Alamar Biosciences (ALMR) director details Illumina fund-held stakes
Rhea-AI Filing Summary
Alamar Biosciences director Nicholas Naclerio filed an initial Form 3 showing indirect interests in Illumina-affiliated investment funds that hold Alamar securities. The filing lists convertible promissory notes and multiple preferred stock series that are all convertible into Alamar equity.
The Series A-3, Series A-4 and Series C Preferred Stock are each convertible into Class B Common Stock on a 1-for-2.418 basis at the holder’s election and will automatically convert into common stock upon the closing of Alamar’s initial public offering. The Series B Preferred Stock converts into Class B Common Stock on a 1-for-2.271 basis with the same automatic IPO conversion feature.
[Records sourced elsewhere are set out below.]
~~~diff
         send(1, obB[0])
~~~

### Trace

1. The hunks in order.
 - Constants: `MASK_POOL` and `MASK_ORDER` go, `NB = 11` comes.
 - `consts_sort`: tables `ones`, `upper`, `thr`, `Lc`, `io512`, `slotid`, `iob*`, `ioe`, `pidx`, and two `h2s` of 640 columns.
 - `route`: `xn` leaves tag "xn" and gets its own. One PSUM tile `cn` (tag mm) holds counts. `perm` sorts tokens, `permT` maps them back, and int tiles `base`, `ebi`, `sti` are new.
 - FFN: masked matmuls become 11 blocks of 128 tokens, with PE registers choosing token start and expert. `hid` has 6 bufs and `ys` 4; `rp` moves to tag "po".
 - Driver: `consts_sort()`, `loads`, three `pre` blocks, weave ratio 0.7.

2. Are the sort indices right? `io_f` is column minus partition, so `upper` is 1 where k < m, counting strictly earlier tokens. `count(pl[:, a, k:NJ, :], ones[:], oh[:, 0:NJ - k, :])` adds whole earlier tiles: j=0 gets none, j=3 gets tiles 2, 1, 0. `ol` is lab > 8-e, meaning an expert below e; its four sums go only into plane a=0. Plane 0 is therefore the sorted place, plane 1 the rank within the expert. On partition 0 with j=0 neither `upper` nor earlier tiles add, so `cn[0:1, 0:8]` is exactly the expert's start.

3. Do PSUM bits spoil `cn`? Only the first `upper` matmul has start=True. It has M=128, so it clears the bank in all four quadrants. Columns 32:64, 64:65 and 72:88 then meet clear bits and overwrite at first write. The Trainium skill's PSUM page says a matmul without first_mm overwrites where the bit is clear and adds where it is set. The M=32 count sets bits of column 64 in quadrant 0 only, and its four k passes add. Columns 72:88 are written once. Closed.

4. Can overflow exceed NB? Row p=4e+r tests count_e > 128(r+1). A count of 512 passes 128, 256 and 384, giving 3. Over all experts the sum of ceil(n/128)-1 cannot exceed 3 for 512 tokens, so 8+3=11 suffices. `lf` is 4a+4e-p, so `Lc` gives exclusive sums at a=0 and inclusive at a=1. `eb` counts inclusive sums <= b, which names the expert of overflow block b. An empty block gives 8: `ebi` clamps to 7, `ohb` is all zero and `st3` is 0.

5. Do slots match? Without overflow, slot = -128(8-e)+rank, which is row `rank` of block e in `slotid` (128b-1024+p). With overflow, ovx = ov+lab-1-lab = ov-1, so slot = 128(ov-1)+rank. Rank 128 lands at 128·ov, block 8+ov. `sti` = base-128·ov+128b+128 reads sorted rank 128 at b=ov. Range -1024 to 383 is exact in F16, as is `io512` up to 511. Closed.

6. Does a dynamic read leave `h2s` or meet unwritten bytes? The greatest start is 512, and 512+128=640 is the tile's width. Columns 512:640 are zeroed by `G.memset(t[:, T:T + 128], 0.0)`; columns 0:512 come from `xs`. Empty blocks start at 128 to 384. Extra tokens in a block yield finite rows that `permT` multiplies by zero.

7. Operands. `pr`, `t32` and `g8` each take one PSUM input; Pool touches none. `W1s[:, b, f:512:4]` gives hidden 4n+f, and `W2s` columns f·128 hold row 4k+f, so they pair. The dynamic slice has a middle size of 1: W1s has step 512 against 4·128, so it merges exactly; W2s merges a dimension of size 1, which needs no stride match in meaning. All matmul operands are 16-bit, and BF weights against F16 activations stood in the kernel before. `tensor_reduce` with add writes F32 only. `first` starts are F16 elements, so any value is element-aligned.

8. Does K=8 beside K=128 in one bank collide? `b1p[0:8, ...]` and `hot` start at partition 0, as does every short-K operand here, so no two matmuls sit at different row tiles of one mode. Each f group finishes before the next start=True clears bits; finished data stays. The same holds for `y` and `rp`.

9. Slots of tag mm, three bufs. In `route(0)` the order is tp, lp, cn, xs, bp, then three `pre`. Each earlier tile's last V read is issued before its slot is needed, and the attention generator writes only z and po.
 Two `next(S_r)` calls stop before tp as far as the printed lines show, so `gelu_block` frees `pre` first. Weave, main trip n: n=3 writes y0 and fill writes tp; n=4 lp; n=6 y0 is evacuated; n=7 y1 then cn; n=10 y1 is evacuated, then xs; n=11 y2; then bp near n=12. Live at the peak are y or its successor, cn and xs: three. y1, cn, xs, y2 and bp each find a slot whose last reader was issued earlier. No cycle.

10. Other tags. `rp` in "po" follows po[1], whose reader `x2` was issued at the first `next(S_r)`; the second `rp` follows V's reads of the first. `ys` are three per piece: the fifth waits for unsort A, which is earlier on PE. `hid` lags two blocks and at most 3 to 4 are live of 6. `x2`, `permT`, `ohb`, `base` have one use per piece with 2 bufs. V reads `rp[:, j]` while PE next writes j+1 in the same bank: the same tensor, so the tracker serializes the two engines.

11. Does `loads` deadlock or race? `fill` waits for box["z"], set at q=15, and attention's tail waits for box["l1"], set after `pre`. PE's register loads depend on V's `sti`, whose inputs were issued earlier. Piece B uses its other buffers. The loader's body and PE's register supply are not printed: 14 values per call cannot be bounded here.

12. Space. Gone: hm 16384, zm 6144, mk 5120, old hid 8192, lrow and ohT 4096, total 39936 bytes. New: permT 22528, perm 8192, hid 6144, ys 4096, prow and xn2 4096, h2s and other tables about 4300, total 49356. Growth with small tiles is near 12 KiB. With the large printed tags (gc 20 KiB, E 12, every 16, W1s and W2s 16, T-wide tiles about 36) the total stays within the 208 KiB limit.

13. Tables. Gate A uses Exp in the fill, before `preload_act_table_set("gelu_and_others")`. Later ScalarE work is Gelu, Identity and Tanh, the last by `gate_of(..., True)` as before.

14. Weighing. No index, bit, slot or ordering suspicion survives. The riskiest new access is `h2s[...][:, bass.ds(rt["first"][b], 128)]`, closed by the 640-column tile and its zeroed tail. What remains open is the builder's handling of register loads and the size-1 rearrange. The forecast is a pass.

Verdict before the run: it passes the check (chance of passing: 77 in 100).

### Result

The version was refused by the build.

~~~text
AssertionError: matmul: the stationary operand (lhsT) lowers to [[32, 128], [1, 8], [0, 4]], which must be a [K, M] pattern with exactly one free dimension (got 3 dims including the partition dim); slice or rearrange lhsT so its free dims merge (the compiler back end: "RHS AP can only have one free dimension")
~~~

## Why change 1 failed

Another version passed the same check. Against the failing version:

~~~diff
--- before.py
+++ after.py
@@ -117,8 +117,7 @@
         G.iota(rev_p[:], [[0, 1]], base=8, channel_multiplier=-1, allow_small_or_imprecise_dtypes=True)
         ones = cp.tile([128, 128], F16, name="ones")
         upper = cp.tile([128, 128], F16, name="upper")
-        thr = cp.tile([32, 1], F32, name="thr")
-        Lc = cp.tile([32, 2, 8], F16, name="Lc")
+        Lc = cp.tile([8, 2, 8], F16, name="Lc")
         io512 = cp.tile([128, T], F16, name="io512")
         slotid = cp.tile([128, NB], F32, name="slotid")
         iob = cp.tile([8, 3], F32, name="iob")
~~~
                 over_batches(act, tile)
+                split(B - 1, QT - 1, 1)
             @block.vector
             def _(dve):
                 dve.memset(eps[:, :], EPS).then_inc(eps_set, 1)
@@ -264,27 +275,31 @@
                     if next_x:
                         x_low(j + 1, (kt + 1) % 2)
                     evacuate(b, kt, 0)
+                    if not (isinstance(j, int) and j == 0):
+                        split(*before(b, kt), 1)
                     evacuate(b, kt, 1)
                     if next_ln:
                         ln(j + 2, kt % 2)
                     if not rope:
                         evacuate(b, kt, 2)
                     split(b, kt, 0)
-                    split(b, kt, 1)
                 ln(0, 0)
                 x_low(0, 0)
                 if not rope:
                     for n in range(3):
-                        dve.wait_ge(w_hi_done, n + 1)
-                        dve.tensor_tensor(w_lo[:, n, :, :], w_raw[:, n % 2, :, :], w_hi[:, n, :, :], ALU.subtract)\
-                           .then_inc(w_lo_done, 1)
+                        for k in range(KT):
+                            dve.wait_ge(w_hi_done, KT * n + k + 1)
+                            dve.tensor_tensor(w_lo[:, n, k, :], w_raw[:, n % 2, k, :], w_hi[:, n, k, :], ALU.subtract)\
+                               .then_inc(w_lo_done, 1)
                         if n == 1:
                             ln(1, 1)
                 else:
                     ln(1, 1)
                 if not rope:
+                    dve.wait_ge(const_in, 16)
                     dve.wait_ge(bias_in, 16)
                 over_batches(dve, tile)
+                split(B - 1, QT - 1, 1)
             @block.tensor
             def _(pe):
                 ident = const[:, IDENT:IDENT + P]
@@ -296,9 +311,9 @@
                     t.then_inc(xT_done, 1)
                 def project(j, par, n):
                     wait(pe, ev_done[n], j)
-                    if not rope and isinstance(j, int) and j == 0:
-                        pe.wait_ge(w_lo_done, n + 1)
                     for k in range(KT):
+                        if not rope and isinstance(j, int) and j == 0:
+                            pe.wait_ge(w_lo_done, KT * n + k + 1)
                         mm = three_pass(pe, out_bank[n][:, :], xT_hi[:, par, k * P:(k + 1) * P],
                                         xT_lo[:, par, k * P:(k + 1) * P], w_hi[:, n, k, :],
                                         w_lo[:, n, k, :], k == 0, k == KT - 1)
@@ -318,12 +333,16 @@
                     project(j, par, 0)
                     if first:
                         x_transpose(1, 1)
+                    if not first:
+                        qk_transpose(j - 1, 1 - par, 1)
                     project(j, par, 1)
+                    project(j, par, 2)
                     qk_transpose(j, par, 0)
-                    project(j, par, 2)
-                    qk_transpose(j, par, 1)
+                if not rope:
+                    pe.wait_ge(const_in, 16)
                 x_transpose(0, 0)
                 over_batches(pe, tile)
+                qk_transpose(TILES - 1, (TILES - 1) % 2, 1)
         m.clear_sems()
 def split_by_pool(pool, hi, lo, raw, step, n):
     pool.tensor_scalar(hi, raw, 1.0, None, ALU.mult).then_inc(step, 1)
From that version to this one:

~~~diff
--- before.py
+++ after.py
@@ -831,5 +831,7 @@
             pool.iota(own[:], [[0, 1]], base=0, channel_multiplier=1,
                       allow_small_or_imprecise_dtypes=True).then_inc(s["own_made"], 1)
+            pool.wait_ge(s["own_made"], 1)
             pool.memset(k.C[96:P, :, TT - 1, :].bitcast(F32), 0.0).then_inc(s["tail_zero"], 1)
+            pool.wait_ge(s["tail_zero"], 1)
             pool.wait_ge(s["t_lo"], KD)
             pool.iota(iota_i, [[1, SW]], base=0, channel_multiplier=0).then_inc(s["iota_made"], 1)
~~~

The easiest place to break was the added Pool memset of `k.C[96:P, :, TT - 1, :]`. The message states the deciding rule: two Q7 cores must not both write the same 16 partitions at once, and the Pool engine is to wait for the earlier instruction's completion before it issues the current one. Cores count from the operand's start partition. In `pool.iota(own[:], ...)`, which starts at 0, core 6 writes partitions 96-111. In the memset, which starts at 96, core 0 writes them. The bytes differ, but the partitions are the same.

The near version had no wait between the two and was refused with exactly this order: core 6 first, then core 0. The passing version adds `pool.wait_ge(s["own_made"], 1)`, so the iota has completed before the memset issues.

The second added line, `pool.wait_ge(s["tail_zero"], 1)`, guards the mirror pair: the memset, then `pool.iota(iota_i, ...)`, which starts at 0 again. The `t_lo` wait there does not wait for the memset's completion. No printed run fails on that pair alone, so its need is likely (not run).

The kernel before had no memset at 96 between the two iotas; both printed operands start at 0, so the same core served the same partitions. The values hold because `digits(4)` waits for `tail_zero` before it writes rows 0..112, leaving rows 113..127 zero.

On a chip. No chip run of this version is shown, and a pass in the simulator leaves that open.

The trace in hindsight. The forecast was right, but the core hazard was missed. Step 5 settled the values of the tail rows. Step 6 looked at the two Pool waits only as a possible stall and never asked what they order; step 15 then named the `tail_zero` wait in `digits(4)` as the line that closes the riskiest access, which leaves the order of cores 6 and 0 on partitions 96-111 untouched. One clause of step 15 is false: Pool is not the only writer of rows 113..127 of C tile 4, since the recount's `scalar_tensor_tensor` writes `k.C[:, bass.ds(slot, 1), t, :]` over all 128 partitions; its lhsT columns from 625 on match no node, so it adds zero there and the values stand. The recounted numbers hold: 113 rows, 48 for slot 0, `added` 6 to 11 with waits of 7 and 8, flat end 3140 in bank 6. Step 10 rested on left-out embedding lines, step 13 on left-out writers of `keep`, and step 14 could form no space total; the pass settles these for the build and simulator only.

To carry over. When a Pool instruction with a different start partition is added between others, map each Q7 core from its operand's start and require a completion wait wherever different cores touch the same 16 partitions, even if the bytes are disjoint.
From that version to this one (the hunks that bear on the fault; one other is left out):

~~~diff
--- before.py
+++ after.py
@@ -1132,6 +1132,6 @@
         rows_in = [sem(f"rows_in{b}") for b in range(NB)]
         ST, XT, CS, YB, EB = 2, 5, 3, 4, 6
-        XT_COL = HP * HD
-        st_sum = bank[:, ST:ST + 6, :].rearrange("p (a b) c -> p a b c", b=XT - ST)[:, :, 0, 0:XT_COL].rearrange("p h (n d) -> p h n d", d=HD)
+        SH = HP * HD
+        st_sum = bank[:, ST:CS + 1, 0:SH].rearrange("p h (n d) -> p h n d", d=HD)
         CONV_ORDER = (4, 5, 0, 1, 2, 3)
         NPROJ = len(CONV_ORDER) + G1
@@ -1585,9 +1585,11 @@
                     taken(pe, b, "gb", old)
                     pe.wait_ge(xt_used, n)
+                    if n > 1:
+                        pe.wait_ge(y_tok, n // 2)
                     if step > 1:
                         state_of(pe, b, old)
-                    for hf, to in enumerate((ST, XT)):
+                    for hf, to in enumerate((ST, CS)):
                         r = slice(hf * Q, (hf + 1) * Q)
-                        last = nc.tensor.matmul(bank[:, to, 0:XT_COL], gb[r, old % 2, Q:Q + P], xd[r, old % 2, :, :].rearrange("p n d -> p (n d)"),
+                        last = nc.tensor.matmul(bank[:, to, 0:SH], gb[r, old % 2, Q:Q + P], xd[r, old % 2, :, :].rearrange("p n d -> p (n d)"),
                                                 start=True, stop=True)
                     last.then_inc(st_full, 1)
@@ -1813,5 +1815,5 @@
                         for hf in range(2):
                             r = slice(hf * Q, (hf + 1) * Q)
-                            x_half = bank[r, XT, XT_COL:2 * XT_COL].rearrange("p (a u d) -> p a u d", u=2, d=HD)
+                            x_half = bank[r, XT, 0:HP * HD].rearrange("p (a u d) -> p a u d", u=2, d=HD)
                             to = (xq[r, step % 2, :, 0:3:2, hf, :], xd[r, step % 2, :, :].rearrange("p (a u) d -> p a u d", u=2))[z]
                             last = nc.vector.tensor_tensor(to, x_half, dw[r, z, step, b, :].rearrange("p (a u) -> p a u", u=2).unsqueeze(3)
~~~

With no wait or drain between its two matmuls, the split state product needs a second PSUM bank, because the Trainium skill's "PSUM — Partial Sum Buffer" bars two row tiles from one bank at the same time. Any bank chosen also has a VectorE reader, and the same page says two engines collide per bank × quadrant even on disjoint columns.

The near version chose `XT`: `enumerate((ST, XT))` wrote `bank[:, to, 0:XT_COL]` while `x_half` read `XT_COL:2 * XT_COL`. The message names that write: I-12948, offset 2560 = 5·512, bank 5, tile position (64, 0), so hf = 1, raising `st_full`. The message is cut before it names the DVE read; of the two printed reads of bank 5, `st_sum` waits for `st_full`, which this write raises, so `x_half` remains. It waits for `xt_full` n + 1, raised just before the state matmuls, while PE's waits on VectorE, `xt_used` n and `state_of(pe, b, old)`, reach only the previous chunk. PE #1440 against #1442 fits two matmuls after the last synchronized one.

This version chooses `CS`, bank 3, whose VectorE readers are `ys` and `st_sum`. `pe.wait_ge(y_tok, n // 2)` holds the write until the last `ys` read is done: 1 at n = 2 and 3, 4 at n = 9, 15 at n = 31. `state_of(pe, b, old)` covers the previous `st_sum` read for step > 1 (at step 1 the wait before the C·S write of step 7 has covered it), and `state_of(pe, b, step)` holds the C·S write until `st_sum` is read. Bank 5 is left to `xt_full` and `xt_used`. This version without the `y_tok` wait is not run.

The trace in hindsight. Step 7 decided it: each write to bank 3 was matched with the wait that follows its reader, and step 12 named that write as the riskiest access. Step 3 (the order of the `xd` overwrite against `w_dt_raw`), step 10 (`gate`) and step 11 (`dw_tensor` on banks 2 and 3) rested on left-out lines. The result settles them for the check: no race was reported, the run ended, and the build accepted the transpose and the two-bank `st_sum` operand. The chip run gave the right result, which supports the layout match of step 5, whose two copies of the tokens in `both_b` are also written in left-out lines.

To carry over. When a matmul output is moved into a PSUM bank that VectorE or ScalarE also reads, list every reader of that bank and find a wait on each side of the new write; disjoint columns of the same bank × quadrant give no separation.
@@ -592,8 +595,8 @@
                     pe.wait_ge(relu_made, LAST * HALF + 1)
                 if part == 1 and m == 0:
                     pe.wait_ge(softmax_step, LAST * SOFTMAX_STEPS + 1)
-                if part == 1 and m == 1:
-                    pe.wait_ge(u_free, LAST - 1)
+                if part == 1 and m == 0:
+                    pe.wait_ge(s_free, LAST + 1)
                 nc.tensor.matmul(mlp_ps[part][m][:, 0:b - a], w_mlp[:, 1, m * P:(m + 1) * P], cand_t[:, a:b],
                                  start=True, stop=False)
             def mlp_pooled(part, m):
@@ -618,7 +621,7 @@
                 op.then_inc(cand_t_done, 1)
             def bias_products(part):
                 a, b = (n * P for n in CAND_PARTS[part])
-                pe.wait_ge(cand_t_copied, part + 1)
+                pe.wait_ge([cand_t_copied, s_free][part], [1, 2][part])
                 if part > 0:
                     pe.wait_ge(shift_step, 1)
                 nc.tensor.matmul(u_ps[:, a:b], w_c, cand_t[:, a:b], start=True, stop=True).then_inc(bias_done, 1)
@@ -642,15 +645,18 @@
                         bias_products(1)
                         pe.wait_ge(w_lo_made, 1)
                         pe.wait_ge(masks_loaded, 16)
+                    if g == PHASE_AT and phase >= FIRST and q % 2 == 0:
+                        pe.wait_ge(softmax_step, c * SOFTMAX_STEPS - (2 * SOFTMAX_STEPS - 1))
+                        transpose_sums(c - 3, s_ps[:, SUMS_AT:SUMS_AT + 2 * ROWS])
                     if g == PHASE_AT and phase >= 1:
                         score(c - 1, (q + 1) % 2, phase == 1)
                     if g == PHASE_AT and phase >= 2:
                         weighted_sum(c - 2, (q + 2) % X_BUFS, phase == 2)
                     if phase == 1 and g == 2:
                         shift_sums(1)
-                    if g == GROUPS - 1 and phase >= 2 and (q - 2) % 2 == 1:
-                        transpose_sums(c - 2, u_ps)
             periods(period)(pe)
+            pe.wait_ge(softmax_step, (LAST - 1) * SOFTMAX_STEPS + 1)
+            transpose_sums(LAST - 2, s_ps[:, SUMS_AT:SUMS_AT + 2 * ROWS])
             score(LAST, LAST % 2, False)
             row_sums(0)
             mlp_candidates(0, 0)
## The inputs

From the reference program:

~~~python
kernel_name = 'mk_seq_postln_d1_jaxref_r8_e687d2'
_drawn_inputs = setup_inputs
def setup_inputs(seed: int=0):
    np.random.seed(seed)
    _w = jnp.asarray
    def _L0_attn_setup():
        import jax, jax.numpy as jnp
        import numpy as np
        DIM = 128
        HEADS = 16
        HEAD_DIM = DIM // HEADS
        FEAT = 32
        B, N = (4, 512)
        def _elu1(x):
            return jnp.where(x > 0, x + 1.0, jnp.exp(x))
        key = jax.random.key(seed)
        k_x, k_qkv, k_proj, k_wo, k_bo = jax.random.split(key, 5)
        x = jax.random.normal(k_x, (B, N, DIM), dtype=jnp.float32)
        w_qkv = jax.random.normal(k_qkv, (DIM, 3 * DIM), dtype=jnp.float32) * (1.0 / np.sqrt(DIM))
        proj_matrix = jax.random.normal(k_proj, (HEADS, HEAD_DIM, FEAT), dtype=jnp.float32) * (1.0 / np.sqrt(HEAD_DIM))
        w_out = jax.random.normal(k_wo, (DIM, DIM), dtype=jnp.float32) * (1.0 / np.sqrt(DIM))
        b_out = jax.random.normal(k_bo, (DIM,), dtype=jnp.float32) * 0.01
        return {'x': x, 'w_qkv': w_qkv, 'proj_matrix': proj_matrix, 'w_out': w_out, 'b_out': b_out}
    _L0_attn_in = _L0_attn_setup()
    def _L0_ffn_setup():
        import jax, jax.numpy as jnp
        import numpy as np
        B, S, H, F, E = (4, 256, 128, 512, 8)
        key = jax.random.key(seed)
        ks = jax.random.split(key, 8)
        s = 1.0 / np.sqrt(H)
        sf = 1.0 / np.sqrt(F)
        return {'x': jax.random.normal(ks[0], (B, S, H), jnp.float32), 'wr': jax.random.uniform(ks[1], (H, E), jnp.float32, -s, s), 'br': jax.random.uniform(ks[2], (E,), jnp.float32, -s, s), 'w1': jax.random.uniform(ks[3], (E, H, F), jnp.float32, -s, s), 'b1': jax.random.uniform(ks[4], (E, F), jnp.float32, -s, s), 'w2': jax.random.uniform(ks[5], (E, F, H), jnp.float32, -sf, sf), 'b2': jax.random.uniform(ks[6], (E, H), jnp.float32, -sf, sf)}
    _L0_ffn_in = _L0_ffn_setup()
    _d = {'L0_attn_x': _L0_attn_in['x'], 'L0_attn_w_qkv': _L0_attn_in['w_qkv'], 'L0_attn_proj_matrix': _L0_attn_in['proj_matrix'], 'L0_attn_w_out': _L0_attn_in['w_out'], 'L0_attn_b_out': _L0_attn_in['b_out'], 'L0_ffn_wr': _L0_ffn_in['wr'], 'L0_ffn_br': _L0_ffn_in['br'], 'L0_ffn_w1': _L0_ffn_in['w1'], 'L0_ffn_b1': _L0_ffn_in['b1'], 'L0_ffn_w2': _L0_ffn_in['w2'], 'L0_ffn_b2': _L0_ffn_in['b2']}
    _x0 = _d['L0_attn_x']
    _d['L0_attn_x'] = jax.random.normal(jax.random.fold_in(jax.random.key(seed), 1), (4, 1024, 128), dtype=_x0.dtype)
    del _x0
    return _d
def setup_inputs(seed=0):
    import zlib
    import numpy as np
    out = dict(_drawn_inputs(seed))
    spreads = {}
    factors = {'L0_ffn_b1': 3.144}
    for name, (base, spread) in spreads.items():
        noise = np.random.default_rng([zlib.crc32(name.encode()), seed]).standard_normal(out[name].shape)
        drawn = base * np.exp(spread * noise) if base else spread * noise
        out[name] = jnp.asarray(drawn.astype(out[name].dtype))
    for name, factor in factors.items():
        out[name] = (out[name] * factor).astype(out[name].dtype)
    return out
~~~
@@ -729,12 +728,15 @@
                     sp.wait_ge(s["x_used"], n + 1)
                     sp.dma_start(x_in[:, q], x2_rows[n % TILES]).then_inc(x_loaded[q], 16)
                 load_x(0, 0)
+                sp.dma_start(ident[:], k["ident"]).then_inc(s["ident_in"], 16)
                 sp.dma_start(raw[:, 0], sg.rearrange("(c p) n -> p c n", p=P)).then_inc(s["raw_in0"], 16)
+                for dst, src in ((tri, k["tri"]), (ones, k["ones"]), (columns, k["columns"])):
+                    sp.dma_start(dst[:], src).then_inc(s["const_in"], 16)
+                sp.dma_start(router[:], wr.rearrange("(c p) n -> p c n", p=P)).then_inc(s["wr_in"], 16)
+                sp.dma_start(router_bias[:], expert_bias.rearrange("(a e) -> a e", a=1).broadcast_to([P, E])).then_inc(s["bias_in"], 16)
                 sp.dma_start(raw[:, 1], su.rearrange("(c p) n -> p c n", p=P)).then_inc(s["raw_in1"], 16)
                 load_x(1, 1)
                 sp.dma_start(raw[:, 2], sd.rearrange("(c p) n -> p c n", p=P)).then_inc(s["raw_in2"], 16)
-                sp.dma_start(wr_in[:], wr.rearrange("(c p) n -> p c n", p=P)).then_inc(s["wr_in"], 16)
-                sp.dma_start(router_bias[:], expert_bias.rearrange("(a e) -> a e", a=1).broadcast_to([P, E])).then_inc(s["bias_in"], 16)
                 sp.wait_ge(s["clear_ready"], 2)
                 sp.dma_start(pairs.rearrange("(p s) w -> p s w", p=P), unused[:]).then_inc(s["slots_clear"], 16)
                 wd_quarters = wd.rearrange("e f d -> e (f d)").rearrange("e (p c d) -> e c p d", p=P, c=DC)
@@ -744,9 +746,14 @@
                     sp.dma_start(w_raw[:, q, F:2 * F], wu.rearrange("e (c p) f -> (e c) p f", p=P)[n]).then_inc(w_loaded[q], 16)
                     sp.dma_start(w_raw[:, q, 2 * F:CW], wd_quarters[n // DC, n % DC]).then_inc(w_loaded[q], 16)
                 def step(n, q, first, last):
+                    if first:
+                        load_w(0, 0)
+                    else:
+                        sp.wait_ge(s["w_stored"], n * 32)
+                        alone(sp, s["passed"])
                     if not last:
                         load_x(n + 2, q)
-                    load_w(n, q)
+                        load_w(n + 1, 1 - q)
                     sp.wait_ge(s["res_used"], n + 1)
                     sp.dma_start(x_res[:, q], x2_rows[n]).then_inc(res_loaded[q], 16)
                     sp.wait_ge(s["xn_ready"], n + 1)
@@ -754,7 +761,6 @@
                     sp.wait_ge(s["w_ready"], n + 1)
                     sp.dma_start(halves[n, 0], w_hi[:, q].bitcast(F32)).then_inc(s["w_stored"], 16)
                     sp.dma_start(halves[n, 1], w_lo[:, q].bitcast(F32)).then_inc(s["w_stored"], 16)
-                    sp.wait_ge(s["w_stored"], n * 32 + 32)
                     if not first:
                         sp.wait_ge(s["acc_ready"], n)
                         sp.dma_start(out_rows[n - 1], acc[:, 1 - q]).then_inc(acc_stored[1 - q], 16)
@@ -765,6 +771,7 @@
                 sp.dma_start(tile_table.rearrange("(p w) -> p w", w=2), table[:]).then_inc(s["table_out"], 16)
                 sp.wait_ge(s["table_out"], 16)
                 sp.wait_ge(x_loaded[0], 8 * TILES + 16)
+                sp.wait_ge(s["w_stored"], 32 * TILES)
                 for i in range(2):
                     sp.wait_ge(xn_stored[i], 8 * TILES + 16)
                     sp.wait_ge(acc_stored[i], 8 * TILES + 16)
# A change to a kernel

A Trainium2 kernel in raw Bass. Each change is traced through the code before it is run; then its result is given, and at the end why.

The filing also describes a convertible note maturing on July 8, 2027, which will automatically convert, together with accrued interest, into common stock at a price equal to 85% of the IPO price. All securities are held by Illumina Innovation Fund II, L.P. and Illumina Innovation Fund III, L.P.; their general partners and Naclerio may be deemed to share voting and investment power but each disclaims beneficial ownership except for any pecuniary interest.
Positive
- None.
Negative
- None.
Insider Trade Summary
| Type | Security | Shares | Price | Value |
|---|---|---|---|---|
| holding | Series A-3 Preferred Stock | -- | -- | -- |
| holding | Series A-4 Preferred Stock | -- | -- | -- |
| holding | Series B Preferred Stock | -- | -- | -- |
| holding | Series C Preferred Stock | -- | -- | -- |
| holding | Convertible Promissory Note | -- | -- | -- |
| holding | Convertible Promissory Note | -- | -- | -- |
Footnotes (1)
- The Series A-3 Preferred Stock, Series A-4 Preferred Stock and Series C Preferred Stock are convertible into shares of Class B Common Stock on a 1-for-2.418 basis, at the holder's election, and will automatically convert into shares of the Issuer's common stock upon the closing of the initial public offering pursuant to their terms. The Series A-3 Preferred Stock, Series A-4 Preferred Stock and Series C Preferred Stock have no expiration date. The securities are held by Illumina Innovation Fund II, L.P. ("IIF II"). Illumina Innovation Fund II GP, L.L.C. ("IIF II GP") is the general partner of IIF II. The reporting person, a member of the Issuer's board of directors, is the sole managing member of IIF II GP and may be deemed to have voting, investment and dispositive power with respect to the securities held by IIF II. Each of IIF II GP and the reporting person disclaim beneficial ownership over the securities held by IIF II, except to the extent of their respective pecuniary interests therein, if any. The Series B Preferred Stock is convertible into shares of Class B Common Stock on a 1-for-2.271 basis, at the holder's election, and will automatically convert into shares of the Issuer's common stock upon the closing of the initial public offering pursuant to their terms. The Series B Preferred Stock has no expiration date. Reflects a convertible note that is convertible into shares of common stock of the Issuer. The convertible note has a maturity date of July 8, 2027. The principal amount of the convertible note together with any accrued but unpaid interest will be automatically converted into shares of common stock of the Issuer upon the closing of the Issuer's initial public offering at a conversion price equal to the initial public offering price of the Issuer's common stock multiplied by 0.85. The securities are held by Illumina Innovation Fund III, L.P. ("IIF III"). Illumina Innovation Fund III GP, L.L.C. ("IIF II GP") is the general partner of IIF III. The reporting person, a member of the Issuer's board of directors, is the sole managing member of IIF III GP and may be deemed to have voting, investment and dispositive power with respect to the securities held by IIF III. Each of IIF III GP and the reporting person disclaim beneficial ownership over the securities held by IIF III, except to the extent of their respective pecuniary interests therein, if any.